Copy out each line containing "double" from the entries below.

_Records from a data source_

..........

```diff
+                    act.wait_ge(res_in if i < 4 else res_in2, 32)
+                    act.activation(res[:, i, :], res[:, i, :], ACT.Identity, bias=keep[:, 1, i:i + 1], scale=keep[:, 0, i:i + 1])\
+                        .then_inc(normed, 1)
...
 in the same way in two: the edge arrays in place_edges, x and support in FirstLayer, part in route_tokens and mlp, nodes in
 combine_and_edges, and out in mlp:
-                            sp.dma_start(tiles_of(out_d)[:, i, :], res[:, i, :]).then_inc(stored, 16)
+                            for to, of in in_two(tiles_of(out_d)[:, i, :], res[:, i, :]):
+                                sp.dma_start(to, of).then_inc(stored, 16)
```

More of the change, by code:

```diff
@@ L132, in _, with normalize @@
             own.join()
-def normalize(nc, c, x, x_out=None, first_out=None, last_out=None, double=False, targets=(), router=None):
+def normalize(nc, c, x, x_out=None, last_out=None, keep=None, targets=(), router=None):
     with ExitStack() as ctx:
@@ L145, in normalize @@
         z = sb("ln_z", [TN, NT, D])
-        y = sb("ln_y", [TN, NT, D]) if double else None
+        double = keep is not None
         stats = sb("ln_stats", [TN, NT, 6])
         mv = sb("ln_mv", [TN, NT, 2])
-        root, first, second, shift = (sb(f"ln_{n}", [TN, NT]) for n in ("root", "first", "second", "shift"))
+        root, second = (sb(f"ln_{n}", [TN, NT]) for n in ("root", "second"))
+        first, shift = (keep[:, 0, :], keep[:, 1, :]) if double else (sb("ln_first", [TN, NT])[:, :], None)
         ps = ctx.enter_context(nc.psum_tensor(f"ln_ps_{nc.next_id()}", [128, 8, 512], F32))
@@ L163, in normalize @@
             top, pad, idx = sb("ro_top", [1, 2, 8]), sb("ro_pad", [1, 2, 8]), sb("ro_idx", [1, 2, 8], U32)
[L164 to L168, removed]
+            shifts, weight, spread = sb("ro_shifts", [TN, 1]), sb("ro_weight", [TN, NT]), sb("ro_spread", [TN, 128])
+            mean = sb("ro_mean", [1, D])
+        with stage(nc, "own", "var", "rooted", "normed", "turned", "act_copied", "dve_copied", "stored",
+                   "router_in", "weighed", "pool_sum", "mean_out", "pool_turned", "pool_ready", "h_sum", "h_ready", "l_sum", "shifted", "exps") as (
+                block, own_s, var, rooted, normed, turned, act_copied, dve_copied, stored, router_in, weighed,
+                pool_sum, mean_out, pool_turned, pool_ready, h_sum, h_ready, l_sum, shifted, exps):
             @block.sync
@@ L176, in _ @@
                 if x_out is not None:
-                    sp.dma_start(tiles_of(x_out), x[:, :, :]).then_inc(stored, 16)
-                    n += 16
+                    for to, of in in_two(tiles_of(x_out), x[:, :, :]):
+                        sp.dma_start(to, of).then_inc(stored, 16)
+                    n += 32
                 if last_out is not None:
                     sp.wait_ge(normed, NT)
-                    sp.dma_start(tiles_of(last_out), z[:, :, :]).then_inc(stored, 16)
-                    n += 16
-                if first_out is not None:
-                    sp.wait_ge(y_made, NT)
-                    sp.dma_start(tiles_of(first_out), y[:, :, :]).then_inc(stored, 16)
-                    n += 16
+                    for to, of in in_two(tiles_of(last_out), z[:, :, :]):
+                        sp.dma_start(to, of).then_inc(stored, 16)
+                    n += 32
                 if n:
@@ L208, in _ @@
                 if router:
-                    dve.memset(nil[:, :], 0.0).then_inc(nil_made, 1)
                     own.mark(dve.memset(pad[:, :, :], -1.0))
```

..........

_EXERCISE OUTPUT_
-def normalize(nc, c, x, x_out=None, first_out=None, last_out=None, double=False, targets=(), router=None):
-        y = sb("ln_y", [TN, NT, D]) if double else None
+        double = keep is not None
+        first, shift = (keep[:, 0, :], keep[:, 1, :]) if double else (sb("ln_first", [TN, NT])[:, :], None)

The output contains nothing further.